Data extracts>
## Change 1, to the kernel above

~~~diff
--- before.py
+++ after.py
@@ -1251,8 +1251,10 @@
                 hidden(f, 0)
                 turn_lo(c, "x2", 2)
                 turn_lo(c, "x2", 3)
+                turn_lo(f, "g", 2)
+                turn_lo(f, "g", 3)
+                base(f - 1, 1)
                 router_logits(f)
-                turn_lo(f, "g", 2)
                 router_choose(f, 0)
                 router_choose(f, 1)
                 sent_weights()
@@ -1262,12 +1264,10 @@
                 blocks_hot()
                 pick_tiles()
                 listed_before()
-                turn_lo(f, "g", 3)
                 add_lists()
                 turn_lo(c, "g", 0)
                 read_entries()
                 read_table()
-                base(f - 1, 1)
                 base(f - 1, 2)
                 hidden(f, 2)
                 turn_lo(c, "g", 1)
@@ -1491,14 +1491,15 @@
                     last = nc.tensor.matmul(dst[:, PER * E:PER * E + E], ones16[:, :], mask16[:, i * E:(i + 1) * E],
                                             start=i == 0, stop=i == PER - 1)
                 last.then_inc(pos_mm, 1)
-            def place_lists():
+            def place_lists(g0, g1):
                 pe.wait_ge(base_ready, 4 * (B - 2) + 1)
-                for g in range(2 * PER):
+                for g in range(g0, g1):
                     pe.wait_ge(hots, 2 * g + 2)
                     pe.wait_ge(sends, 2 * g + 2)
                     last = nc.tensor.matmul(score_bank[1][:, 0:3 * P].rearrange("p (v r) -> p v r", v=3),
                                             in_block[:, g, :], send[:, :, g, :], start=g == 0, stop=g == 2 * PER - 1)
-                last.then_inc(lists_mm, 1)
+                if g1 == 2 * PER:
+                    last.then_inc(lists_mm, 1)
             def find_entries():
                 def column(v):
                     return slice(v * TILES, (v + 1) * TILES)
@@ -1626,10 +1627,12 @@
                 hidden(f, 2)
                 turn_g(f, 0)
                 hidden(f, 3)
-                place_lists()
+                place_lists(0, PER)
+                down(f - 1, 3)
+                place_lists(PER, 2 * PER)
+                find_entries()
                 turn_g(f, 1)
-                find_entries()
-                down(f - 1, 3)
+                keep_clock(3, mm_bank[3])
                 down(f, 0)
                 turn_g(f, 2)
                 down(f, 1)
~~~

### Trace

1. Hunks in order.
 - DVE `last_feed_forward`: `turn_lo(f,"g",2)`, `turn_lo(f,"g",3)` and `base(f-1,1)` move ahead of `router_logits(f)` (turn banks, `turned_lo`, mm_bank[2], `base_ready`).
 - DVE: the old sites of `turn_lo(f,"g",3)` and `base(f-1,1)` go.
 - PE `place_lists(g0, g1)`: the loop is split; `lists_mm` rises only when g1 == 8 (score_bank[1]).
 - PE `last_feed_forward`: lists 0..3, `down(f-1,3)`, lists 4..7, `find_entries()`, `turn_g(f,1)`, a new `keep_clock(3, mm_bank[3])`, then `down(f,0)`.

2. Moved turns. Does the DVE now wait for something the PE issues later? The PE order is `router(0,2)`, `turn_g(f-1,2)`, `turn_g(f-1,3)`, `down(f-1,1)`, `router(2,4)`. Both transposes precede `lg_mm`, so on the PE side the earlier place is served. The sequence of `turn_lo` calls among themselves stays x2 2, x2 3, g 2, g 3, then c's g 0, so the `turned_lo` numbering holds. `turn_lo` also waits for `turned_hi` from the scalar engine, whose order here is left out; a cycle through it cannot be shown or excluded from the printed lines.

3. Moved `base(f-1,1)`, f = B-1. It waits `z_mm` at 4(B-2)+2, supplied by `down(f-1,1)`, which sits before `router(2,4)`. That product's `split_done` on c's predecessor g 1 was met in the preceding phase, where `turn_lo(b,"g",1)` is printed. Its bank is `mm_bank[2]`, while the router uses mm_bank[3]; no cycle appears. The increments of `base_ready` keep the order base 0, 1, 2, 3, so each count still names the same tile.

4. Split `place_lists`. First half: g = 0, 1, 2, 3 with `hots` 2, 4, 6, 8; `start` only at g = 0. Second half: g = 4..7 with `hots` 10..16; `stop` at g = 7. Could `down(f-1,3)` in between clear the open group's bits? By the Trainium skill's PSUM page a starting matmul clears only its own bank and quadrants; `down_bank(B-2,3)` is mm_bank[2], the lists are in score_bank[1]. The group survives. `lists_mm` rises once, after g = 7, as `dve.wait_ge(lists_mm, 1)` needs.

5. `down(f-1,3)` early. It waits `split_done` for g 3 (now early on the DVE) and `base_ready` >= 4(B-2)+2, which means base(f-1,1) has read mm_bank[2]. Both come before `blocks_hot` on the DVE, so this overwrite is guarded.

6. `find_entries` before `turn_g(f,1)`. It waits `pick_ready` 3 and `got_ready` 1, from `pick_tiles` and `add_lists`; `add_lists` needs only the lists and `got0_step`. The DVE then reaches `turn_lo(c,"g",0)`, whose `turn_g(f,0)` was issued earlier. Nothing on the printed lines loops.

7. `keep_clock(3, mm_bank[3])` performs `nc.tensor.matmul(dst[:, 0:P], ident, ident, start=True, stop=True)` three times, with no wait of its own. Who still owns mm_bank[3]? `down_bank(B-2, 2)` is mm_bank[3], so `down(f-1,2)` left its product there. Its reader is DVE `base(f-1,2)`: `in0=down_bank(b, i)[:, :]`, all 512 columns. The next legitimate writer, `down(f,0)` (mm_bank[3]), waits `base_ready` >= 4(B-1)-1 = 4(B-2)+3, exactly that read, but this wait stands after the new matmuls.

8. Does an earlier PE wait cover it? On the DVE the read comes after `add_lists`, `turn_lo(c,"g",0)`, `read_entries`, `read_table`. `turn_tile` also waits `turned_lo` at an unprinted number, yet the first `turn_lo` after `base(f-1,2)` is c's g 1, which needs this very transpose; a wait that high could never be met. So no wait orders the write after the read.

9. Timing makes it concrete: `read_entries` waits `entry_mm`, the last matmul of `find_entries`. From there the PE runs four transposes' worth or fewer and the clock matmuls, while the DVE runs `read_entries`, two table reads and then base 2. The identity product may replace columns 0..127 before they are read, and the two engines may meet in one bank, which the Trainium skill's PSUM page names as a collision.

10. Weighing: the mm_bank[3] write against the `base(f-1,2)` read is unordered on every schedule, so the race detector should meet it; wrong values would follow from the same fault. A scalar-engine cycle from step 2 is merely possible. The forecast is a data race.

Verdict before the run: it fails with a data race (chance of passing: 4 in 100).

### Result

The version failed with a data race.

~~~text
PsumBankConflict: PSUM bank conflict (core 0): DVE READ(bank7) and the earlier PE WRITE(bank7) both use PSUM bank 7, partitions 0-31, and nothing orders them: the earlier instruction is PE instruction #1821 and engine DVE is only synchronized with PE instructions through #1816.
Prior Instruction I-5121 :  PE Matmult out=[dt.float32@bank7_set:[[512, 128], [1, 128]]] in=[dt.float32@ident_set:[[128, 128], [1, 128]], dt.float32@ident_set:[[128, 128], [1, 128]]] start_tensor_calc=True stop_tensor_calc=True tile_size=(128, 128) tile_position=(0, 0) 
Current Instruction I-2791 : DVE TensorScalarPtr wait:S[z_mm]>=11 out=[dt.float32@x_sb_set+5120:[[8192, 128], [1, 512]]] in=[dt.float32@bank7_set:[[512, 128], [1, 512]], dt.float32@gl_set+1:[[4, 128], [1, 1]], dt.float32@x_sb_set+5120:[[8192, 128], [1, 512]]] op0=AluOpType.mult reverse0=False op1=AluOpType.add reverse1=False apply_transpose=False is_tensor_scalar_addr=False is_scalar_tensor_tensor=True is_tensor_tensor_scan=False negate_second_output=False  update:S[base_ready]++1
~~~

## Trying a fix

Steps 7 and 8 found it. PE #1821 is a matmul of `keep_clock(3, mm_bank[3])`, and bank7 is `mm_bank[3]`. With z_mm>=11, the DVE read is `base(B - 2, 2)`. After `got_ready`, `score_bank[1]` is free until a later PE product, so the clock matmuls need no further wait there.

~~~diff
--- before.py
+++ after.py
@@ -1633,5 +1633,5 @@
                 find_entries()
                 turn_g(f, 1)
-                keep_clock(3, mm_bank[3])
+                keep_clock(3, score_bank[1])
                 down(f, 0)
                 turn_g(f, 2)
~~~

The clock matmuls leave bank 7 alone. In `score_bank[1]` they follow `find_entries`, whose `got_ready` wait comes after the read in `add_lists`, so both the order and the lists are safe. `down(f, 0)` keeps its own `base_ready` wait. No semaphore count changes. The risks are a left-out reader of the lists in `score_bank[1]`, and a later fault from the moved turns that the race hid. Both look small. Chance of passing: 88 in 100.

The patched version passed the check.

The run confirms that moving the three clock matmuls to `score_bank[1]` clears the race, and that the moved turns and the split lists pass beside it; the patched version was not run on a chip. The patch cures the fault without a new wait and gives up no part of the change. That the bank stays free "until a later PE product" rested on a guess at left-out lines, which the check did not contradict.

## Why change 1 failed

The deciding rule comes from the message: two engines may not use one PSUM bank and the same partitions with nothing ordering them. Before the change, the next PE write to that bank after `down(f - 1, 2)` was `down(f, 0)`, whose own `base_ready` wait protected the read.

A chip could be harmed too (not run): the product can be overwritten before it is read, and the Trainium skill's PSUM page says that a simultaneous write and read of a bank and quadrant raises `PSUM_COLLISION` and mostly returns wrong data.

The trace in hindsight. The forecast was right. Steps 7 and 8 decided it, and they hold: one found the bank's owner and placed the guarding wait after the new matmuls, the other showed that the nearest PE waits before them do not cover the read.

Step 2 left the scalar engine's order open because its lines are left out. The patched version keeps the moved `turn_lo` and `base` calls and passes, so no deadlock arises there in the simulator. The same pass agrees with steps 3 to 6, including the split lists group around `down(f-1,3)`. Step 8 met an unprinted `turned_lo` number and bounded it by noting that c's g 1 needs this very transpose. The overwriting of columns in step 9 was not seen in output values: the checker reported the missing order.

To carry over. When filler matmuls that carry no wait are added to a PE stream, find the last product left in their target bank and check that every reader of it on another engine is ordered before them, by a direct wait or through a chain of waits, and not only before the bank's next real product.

What to produce> Count lines, not occurrences. State how many lines of the entries contain the word "forecast", and add nothing.

Solved problem> 2